▶ _WORK REQUEST_: Could you report every line from the entries that includes the word "runs"?

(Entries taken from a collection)
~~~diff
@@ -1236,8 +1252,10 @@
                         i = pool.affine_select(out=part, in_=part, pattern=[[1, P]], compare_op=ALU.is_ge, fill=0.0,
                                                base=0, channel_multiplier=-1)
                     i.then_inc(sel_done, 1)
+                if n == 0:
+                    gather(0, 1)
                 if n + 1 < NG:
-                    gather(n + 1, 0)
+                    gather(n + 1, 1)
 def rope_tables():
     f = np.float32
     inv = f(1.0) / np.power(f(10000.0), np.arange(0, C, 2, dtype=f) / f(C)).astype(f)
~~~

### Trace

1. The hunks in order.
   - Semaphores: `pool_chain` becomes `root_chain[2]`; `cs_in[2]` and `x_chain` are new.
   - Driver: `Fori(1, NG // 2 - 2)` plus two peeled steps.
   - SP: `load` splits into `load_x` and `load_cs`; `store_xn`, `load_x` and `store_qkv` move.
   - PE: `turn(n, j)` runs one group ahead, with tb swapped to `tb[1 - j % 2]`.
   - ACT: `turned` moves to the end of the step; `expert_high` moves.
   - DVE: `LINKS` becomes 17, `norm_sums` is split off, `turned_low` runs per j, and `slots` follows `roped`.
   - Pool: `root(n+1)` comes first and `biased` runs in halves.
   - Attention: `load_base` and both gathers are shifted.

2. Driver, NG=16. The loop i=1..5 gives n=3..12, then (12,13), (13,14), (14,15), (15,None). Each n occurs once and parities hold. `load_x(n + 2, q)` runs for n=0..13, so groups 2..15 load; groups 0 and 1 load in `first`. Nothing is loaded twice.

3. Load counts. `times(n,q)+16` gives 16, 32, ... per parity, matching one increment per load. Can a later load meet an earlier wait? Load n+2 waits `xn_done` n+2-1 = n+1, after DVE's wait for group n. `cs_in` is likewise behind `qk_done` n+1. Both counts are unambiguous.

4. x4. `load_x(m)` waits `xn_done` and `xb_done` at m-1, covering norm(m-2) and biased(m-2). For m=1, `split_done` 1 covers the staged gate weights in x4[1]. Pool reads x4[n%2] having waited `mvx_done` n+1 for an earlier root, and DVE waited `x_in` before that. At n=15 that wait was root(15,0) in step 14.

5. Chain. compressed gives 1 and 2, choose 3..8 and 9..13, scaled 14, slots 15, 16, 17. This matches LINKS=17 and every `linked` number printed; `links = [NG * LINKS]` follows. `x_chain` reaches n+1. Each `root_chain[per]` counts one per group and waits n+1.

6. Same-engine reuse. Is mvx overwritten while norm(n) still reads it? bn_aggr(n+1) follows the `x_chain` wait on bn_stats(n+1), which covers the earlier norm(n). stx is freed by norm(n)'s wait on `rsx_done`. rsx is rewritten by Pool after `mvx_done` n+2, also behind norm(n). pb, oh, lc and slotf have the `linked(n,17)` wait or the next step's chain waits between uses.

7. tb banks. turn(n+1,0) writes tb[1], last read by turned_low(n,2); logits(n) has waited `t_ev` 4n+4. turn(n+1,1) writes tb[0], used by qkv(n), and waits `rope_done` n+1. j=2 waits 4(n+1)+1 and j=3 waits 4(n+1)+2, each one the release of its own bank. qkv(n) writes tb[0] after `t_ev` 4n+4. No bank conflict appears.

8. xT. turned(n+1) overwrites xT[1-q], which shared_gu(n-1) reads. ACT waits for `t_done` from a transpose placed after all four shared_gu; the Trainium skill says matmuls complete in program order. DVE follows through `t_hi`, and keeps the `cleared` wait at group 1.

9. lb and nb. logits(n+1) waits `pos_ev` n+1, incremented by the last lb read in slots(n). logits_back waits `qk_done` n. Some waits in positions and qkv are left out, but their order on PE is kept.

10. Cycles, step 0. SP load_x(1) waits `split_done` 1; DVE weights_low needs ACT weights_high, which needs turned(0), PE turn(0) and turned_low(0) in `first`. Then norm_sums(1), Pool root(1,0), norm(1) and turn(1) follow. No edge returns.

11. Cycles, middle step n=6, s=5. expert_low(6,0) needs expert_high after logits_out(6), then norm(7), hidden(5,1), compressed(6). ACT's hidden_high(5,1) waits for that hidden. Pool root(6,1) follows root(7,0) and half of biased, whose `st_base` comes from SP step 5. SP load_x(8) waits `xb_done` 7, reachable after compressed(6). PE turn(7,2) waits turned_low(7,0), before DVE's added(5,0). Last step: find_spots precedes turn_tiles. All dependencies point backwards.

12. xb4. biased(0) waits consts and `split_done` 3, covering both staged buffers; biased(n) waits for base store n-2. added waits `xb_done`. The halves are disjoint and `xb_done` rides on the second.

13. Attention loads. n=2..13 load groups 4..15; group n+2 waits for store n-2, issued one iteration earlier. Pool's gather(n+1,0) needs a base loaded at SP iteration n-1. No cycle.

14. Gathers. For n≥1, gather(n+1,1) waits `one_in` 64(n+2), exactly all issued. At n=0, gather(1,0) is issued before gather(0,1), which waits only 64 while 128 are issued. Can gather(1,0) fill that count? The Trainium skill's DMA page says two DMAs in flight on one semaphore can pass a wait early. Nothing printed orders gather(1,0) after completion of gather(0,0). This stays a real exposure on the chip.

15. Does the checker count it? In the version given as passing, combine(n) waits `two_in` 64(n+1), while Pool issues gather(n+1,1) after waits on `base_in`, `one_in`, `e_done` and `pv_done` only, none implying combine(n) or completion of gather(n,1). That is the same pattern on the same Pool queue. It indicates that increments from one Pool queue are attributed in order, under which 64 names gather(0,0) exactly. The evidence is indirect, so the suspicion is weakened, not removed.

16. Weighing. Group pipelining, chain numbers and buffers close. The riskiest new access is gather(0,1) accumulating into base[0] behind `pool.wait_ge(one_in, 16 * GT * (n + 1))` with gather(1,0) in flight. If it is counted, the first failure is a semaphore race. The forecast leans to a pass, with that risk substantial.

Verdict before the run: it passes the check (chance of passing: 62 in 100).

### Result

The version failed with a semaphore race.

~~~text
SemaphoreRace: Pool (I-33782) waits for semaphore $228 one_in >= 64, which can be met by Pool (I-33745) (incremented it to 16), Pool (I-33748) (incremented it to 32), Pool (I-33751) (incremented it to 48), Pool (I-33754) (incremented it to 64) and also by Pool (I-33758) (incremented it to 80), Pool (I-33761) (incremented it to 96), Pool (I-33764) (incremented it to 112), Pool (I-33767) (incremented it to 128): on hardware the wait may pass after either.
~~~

...

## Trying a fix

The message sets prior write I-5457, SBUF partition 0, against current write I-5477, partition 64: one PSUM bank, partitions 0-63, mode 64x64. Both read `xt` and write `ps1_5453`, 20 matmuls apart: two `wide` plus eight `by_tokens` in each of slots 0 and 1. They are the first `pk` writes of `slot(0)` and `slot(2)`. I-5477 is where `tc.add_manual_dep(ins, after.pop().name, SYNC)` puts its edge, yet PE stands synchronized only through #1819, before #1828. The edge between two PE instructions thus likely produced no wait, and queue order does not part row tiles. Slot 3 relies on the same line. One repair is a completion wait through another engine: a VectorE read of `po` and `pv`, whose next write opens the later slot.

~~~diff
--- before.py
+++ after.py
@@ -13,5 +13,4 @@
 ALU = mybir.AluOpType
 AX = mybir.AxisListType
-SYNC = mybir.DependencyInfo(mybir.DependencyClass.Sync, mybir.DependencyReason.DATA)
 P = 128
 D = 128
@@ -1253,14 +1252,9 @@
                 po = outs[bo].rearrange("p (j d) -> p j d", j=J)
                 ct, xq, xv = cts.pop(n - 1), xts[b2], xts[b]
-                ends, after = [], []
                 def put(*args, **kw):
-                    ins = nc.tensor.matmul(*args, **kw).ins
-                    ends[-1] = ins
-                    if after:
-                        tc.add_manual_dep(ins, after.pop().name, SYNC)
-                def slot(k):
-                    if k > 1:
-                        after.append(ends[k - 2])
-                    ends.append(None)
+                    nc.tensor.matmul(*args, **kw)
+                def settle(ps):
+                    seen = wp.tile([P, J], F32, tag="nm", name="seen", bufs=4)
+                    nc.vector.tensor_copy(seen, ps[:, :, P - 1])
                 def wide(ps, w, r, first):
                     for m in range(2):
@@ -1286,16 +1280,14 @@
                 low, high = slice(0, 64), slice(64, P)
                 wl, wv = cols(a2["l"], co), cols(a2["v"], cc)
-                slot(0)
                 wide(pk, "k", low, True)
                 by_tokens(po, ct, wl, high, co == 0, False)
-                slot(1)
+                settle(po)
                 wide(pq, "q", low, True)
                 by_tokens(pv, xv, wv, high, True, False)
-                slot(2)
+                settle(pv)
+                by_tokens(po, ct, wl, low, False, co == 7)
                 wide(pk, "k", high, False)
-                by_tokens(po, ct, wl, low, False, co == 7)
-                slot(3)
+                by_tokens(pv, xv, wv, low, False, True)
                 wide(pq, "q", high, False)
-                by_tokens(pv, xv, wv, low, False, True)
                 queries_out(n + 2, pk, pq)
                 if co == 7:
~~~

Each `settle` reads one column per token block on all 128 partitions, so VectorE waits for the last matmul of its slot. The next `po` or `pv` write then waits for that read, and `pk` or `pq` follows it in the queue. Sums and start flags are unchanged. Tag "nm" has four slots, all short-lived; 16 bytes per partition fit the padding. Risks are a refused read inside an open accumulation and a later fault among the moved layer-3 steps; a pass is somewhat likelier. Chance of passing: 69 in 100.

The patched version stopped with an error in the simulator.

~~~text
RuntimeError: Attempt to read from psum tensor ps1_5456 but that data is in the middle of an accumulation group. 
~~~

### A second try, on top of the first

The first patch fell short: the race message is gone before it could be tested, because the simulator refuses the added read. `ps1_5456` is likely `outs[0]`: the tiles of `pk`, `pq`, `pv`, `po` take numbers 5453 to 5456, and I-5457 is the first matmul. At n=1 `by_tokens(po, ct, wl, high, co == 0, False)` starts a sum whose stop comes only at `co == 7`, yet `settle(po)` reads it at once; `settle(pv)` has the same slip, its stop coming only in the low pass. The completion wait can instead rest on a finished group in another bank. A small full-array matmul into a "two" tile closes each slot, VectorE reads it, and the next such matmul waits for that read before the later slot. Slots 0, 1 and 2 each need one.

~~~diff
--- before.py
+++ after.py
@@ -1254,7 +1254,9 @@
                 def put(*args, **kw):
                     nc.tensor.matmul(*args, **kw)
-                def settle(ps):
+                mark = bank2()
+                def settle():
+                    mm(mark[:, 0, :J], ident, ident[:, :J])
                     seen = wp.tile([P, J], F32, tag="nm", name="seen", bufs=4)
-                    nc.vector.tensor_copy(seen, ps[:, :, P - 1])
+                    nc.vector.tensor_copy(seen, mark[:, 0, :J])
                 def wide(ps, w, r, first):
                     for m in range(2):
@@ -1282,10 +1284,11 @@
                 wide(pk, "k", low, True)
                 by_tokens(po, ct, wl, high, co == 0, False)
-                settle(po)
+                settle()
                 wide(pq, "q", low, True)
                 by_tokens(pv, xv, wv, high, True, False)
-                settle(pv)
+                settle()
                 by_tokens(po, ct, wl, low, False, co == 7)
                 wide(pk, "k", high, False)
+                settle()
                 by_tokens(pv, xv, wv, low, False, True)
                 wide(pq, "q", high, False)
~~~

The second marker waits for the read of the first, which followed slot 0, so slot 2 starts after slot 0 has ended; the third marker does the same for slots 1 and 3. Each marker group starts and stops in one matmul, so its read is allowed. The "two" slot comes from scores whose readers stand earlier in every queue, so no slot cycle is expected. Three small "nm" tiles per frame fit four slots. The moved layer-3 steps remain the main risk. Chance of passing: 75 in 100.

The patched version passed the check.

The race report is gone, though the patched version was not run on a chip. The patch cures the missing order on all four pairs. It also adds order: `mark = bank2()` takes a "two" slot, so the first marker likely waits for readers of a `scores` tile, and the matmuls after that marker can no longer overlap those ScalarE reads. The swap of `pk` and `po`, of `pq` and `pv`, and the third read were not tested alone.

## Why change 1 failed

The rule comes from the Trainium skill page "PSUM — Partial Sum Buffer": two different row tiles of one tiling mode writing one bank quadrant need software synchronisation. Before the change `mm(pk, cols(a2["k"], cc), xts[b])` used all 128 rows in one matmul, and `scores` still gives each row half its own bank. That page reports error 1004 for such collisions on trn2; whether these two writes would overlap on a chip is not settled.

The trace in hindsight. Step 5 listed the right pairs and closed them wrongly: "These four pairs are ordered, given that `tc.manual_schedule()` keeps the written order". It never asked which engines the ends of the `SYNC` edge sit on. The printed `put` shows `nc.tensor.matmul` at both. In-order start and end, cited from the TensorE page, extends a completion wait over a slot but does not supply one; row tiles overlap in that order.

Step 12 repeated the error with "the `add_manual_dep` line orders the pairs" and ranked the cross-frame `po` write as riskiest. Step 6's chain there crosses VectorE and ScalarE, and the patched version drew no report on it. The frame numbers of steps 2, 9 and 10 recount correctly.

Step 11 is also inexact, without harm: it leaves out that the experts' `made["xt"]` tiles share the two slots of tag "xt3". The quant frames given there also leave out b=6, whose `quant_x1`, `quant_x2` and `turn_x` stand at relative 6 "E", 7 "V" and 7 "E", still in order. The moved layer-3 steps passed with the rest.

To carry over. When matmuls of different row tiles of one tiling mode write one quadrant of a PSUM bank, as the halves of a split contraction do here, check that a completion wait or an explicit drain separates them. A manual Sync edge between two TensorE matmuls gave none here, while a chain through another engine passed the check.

▶ _SOLUTION_:
   - PE: `turn(n, j)` runs one group ahead, with tb swapped to `tb[1 - j % 2]`.
   - DVE: `LINKS` becomes 17, `norm_sums` is split off, `turned_low` runs per j, and `slots` follows `roped`.
   - Pool: `root(n+1)` comes first and `biased` runs in halves.
2. Driver, NG=16. The loop i=1..5 gives n=3..12, then (12,13), (13,14), (14,15), (15,None). Each n occurs once and parities hold. `load_x(n + 2, q)` runs for n=0..13, so groups 2..15 load; groups 0 and 1 load in `first`. Nothing is loaded twice.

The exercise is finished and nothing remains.